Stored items

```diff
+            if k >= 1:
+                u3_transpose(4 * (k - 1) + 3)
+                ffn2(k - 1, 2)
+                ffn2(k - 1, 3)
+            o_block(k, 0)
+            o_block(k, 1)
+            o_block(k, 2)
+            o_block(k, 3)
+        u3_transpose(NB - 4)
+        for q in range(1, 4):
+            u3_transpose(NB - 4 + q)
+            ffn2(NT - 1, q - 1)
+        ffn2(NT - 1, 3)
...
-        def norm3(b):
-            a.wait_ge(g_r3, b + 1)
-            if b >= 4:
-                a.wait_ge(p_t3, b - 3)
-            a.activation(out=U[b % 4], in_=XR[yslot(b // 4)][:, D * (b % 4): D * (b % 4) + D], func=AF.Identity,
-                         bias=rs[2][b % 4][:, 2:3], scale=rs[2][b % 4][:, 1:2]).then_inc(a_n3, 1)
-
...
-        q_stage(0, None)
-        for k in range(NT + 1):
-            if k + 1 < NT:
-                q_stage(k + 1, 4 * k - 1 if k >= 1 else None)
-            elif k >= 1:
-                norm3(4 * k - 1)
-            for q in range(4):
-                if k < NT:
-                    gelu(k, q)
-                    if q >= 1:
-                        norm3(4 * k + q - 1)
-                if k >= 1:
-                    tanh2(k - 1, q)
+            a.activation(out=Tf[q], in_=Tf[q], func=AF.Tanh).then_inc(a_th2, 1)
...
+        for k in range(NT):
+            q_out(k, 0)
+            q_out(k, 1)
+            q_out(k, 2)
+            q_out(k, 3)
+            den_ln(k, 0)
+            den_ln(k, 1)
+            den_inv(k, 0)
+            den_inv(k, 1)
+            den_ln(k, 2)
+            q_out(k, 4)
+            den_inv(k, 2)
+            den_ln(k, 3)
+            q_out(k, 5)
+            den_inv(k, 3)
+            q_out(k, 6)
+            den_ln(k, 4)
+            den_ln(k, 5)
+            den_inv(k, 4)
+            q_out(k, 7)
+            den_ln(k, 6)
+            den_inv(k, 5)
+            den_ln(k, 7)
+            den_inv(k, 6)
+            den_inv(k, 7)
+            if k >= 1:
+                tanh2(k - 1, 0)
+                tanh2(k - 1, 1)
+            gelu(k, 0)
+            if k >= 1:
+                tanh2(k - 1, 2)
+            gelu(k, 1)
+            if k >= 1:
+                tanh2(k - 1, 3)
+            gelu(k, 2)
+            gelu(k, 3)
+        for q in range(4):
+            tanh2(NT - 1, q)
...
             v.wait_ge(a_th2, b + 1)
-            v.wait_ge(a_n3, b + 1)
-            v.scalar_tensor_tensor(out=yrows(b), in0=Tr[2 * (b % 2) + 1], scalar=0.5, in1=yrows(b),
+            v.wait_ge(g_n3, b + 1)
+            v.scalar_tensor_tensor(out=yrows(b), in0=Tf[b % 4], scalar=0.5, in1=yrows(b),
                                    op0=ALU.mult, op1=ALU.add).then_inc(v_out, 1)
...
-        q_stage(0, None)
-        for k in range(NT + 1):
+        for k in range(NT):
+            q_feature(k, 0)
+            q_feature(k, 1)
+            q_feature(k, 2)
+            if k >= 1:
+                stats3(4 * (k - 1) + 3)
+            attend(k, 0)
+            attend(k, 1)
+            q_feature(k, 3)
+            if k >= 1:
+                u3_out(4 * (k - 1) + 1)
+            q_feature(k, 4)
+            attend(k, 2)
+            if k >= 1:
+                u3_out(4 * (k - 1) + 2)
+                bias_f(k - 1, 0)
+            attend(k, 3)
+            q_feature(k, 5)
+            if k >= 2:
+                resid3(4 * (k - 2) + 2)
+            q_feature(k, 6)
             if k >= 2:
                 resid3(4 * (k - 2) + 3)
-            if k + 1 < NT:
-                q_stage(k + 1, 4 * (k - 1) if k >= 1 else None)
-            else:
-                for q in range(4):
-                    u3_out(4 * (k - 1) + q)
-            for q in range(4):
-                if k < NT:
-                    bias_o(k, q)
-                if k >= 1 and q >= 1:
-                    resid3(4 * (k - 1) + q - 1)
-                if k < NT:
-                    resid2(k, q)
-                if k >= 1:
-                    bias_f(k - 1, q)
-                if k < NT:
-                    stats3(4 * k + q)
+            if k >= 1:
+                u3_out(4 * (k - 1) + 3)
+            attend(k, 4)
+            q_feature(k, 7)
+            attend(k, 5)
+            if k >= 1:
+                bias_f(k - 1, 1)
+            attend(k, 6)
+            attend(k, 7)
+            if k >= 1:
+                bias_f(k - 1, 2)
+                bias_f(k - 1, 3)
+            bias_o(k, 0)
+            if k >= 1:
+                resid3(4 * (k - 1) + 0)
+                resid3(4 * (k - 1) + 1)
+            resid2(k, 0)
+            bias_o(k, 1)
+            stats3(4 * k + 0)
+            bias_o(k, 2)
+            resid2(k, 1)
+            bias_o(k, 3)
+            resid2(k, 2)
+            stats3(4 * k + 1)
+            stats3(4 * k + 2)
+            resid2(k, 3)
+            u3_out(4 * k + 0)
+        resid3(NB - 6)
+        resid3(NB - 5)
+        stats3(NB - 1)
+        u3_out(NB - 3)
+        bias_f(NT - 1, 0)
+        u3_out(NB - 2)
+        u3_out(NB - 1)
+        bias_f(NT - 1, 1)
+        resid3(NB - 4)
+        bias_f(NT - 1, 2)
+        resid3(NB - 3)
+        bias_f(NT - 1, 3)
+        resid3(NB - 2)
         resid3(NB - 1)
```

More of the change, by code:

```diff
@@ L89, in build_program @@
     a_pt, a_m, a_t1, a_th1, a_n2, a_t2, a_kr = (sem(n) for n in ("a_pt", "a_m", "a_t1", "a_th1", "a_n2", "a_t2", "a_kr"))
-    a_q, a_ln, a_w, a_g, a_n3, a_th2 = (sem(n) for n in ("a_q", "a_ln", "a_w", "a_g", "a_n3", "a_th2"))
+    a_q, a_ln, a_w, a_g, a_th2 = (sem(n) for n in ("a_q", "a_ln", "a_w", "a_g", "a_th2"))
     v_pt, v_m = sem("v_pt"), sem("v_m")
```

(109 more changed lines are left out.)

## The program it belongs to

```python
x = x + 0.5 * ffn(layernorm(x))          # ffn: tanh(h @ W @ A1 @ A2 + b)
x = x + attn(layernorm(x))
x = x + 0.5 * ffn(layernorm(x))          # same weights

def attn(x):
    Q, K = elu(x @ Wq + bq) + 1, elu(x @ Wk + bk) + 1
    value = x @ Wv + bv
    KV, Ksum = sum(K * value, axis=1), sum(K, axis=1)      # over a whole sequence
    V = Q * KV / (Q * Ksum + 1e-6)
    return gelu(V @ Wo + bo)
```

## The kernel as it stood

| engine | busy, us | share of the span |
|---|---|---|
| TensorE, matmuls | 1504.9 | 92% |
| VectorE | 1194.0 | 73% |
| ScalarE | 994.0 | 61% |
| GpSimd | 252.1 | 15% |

— Task instructions —
Which of the lines above include the word "gelu"? List those lines.

— Exercise result —
-                    gelu(k, q)
+            gelu(k, 0)
+            gelu(k, 1)
+            gelu(k, 2)
+            gelu(k, 3)
    return gelu(V @ Wo + bo)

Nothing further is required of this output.